Y esta vez, no era una separación por orgullo o distancia.
Era por mí.
Me senté en el sofá donde estuvimos sentados horas antes. Aún olía a él. A hospital, a su loción suave, a su piel cálida de humano.
Cerré los ojos.
Y por un segundo, desee volver a ser mortal. Aunque fuera por un día. Un solo día. Para poder llorar con cuerpo, con fiebre, con cansancio. No esta lágrima fría. No este hueco eterno.
Eli entró sin tocar. Como siempre lo hacía cuando yo me destruía lentamente por dentro.
—Vi que se fue —dijo, dejando la chaqueta sobre el respaldo.
No respondí.
—¿Le contaste?
Asentí.
Eli se acercó. Me acarició el cabello, como cuando era una niña perdida.
—¿Y qué esperabas?
—No lo sé… —susurré—. Quizá que me viera como antes. Que lo nuestro pudiera sobrevivir a lo que soy.
—Nara… —suspiró—. Tú eres todo lo que muchas mujeres querrían ser. Fuerte. Libre. Eterna.
—Y sola.
Ese silencio… fue el que más dolió.
Eli se sentó a mi lado. Tomó mi mano, la misma que había sostenido espadas, bisturís, cuerpos, muertes.

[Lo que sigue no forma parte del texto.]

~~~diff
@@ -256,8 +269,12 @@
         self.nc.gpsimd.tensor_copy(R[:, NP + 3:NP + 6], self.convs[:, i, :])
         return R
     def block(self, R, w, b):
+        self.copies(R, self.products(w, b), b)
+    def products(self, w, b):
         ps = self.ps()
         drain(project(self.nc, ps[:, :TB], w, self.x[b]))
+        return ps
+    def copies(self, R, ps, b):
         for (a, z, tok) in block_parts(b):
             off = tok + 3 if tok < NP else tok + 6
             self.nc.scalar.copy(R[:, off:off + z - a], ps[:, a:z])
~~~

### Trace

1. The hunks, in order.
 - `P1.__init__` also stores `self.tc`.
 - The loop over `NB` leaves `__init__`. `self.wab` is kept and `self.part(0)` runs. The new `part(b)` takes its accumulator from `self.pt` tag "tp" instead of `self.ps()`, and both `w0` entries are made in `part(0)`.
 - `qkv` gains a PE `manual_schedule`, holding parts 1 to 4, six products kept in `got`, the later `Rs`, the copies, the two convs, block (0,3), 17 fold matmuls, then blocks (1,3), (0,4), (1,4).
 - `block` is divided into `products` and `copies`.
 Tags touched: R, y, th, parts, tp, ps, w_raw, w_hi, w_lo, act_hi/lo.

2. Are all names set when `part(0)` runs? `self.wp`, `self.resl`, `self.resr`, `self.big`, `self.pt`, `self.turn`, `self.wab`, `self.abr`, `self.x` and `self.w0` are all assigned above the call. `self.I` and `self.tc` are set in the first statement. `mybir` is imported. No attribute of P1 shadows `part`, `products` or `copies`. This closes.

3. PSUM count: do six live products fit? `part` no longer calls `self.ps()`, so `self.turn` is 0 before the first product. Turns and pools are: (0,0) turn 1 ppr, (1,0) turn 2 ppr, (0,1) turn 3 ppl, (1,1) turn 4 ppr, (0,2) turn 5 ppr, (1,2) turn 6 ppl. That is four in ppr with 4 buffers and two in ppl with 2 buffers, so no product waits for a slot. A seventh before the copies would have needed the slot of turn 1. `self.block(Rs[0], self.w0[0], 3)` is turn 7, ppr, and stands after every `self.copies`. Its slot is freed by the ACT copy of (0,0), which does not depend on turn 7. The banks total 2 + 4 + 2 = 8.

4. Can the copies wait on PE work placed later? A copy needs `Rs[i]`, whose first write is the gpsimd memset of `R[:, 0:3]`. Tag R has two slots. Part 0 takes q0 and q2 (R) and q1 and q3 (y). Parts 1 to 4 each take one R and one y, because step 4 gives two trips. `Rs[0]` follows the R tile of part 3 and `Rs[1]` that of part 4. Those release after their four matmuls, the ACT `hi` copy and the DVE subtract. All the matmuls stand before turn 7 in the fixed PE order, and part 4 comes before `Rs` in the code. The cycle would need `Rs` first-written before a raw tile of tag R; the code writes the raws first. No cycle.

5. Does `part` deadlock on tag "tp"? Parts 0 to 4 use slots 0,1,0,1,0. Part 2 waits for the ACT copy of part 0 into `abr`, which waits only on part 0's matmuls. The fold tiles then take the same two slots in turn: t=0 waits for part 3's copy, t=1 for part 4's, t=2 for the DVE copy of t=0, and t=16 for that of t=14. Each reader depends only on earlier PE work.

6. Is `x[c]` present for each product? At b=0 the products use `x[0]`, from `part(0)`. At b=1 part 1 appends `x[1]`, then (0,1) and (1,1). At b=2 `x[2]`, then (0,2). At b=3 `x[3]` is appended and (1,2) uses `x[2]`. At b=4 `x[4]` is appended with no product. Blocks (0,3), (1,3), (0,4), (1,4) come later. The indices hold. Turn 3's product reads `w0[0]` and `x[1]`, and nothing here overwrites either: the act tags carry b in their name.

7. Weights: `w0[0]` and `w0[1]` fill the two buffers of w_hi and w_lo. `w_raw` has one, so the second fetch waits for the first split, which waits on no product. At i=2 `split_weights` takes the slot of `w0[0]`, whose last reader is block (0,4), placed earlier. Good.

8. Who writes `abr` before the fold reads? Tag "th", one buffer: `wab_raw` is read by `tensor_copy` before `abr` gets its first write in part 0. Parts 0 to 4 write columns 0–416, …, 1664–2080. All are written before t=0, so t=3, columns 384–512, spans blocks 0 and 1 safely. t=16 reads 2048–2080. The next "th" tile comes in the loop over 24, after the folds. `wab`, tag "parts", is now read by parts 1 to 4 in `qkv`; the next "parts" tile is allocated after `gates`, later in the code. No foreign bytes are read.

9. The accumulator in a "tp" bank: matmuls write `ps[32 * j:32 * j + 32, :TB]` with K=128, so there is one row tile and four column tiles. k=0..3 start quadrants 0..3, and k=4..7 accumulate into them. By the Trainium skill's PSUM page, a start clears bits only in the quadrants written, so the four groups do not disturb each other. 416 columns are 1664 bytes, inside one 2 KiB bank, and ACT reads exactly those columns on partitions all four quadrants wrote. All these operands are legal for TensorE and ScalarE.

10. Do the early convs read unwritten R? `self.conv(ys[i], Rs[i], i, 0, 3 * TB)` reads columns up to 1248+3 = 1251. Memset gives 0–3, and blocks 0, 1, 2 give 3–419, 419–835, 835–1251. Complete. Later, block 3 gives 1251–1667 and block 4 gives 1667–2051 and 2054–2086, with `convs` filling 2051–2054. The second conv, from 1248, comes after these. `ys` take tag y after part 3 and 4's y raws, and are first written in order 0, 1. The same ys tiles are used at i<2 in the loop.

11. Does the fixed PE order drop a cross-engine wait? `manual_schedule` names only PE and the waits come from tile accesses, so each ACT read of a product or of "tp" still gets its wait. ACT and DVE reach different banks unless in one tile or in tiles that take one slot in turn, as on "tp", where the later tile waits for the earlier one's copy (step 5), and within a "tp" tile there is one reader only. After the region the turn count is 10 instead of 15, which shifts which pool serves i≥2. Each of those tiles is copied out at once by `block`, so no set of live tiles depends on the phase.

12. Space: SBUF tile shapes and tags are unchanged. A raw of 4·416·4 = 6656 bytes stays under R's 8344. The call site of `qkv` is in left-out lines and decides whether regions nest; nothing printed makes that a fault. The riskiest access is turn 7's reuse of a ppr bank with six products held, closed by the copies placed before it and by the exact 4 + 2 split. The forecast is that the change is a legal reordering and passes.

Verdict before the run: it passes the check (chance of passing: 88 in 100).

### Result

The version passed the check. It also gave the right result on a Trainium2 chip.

—Nunca estuviste hecha para la soledad, Nara. Solo… te obligaron a acostumbrarte.
—Él me miraba como nadie más lo había hecho en siglos.
—Y quizá te vuelva a mirar así. Pero no ahora.
—¿Y si no vuelve?
—Entonces lo amaste con verdad. Y eso ya es más de lo que la mayoría tiene en una vida.
No dije nada.
Ni esa noche. Ni las siguientes.
Dormí poco. Bebí menos.
Caminé por la playa al amanecer con los pies descalzos, sintiendo el calor del sol en la piel como si aún fuera un castigo que no entendía.
No lo odiaba por irse.
Lo entendía.
Yo también habría corrido… si me hubiera conocido desde fuera.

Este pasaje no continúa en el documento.